◆ **Dataset content**
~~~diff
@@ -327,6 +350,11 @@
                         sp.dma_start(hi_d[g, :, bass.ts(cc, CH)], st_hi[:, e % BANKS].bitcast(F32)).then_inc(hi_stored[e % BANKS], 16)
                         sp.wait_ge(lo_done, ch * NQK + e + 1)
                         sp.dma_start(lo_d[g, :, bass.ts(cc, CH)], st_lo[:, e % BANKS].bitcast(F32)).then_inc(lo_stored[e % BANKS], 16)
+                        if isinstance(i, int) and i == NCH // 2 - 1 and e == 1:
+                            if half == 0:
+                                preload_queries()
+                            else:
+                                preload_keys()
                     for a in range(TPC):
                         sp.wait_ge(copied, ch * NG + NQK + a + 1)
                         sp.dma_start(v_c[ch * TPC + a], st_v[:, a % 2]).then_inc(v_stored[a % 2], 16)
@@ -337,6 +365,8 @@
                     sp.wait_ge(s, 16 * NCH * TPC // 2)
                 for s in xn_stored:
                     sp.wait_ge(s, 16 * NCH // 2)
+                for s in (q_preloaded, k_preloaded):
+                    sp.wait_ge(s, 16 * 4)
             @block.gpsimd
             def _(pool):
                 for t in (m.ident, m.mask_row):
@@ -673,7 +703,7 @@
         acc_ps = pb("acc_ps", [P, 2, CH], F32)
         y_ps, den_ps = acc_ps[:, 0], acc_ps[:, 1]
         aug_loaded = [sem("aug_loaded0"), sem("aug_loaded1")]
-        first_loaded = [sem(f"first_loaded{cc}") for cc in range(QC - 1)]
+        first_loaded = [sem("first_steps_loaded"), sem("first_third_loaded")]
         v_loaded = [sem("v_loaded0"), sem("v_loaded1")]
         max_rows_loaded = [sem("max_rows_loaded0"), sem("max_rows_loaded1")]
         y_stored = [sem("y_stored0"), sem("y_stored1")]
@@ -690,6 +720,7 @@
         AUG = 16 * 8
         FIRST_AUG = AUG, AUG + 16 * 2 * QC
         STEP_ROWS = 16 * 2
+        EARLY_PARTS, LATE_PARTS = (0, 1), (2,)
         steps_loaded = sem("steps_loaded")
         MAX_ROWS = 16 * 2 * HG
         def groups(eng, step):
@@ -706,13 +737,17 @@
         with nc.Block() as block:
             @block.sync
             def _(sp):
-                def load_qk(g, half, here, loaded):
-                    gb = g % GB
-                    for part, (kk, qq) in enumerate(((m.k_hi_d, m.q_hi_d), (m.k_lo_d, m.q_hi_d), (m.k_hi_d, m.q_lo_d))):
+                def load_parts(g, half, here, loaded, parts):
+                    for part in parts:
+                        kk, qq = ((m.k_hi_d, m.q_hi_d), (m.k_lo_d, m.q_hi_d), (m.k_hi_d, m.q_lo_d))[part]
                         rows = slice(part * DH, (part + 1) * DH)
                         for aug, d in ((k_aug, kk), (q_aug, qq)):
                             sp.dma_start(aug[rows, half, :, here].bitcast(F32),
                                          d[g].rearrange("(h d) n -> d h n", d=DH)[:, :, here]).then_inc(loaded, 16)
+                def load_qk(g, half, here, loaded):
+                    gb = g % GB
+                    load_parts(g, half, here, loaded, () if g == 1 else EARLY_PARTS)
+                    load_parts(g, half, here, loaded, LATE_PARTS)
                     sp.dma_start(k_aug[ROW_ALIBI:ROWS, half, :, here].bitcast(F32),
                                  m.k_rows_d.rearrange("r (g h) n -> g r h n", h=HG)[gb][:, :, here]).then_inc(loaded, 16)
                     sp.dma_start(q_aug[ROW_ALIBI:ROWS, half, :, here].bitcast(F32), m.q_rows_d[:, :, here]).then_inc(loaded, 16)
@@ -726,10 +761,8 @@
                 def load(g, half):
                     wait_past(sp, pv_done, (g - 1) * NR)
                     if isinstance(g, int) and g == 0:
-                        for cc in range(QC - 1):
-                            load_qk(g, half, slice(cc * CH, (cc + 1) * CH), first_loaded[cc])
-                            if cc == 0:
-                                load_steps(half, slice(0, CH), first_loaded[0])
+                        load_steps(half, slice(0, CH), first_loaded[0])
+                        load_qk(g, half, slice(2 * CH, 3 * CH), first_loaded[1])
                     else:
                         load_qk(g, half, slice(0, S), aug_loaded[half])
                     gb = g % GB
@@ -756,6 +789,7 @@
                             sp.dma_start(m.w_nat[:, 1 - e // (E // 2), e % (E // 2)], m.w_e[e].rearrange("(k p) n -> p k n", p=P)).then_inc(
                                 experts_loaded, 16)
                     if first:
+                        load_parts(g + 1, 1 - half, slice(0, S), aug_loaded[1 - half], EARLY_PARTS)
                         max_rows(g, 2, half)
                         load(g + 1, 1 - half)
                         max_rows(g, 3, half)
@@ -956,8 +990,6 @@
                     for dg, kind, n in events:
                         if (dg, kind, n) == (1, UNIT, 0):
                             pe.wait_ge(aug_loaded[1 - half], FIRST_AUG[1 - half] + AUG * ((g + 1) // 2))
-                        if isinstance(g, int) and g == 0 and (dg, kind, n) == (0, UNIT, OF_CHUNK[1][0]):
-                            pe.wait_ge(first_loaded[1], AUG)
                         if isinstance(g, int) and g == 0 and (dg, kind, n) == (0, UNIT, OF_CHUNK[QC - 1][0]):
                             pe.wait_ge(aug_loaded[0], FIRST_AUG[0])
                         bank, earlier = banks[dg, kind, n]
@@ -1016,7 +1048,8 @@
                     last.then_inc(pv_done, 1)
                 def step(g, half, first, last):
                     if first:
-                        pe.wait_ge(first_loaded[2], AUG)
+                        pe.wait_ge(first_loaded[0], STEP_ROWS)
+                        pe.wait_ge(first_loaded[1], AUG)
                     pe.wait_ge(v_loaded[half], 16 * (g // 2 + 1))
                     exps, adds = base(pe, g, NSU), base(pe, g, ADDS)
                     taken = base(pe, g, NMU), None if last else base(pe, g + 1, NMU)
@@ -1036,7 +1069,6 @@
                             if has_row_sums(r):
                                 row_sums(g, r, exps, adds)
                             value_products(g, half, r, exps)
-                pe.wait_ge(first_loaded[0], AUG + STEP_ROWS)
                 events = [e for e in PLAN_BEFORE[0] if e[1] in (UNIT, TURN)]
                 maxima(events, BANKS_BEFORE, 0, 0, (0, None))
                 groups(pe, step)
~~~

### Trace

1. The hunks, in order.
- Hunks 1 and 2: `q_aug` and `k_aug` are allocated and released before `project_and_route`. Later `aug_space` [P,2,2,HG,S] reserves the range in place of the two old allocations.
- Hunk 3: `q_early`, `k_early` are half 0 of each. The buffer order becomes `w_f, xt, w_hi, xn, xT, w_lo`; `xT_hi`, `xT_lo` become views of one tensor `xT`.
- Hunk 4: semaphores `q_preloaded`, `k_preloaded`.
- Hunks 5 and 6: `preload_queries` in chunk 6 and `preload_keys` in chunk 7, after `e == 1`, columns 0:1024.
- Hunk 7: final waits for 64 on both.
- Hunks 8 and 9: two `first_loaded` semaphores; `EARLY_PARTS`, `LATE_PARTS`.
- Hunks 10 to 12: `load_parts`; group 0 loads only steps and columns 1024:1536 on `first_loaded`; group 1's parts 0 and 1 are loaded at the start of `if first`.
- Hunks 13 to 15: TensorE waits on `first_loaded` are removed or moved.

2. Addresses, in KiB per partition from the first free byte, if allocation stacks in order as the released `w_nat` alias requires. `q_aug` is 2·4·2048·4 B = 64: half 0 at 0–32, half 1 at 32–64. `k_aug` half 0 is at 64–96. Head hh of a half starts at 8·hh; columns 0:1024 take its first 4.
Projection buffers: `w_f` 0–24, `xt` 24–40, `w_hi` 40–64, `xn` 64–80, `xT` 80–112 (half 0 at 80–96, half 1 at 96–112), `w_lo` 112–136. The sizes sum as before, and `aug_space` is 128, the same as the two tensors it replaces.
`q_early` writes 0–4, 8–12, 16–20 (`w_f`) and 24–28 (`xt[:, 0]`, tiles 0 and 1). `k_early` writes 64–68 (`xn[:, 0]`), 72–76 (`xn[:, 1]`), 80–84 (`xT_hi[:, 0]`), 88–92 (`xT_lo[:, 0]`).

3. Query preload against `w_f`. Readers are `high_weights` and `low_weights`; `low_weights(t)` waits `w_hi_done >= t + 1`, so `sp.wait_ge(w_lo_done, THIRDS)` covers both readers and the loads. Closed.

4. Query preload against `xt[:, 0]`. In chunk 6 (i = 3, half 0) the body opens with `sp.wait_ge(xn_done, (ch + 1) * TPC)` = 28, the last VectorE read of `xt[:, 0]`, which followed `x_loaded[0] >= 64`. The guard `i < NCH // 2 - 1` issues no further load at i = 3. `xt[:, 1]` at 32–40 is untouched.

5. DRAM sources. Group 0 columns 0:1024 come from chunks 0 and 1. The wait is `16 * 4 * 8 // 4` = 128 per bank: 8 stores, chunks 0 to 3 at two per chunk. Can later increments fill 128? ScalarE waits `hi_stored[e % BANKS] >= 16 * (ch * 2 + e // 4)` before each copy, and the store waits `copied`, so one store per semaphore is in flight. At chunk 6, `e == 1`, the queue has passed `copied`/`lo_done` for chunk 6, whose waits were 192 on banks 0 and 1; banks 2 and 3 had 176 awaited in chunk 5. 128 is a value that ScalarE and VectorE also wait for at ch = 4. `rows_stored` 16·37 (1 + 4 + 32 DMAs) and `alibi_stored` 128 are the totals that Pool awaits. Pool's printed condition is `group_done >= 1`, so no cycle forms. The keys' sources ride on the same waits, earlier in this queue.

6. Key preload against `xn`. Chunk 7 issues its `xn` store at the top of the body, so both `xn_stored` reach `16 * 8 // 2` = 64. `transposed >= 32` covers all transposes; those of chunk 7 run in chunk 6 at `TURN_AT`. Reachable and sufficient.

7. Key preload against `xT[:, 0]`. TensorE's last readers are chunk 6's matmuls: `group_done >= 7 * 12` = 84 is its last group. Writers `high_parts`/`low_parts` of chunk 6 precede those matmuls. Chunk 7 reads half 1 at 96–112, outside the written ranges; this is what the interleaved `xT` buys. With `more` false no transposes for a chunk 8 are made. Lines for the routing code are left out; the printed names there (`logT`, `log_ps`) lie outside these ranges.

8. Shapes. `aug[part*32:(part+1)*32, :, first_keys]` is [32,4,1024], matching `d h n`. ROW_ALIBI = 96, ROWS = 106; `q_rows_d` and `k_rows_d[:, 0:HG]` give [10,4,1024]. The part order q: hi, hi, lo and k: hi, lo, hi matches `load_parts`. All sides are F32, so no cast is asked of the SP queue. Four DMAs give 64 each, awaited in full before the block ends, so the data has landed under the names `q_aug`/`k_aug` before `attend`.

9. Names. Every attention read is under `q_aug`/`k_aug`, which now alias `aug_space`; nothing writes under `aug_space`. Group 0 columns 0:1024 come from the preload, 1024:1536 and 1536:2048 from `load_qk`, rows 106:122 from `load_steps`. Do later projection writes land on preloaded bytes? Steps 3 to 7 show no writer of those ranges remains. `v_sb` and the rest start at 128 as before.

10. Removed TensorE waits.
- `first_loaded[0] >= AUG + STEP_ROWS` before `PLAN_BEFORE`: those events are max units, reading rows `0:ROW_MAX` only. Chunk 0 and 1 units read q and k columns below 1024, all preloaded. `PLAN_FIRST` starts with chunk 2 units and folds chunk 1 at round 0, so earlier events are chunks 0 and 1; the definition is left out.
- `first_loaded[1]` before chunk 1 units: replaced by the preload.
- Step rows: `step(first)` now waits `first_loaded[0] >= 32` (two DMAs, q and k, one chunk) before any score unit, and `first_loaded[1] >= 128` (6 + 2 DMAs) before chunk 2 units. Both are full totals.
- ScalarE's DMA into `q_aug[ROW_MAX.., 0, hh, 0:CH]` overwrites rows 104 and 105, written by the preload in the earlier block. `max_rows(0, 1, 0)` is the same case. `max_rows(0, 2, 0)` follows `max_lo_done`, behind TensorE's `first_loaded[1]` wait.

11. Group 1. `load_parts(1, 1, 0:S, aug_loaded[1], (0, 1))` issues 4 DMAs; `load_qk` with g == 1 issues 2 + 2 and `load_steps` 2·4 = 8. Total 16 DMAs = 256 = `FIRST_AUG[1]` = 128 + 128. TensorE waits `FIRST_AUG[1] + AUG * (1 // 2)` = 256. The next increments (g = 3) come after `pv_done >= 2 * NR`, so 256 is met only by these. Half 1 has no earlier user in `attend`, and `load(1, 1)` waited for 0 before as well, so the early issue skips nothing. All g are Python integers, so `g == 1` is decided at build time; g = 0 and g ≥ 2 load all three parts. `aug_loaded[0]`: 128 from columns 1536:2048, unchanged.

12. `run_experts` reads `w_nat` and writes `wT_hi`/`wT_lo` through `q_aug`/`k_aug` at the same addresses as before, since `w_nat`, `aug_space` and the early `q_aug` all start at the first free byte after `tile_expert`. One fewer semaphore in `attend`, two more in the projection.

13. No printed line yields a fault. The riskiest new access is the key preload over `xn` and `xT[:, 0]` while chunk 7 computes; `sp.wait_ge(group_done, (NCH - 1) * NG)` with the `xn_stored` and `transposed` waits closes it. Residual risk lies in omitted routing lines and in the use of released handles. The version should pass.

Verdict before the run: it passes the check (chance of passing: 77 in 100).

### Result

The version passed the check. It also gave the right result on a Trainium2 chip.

◆ **Work to be completed**
Could you show every line of the listing that holds the string "loads"?

◆ **Exercise output**
- Hunks 10 to 12: `load_parts`; group 0 loads only steps and columns 1024:1536 on `first_loaded`; group 1's parts 0 and 1 are loaded at the start of `if first`.
3. Query preload against `w_f`. Readers are `high_weights` and `low_weights`; `low_weights(t)` waits `w_hi_done >= t + 1`, so `sp.wait_ge(w_lo_done, THIRDS)` covers both readers and the loads. Closed.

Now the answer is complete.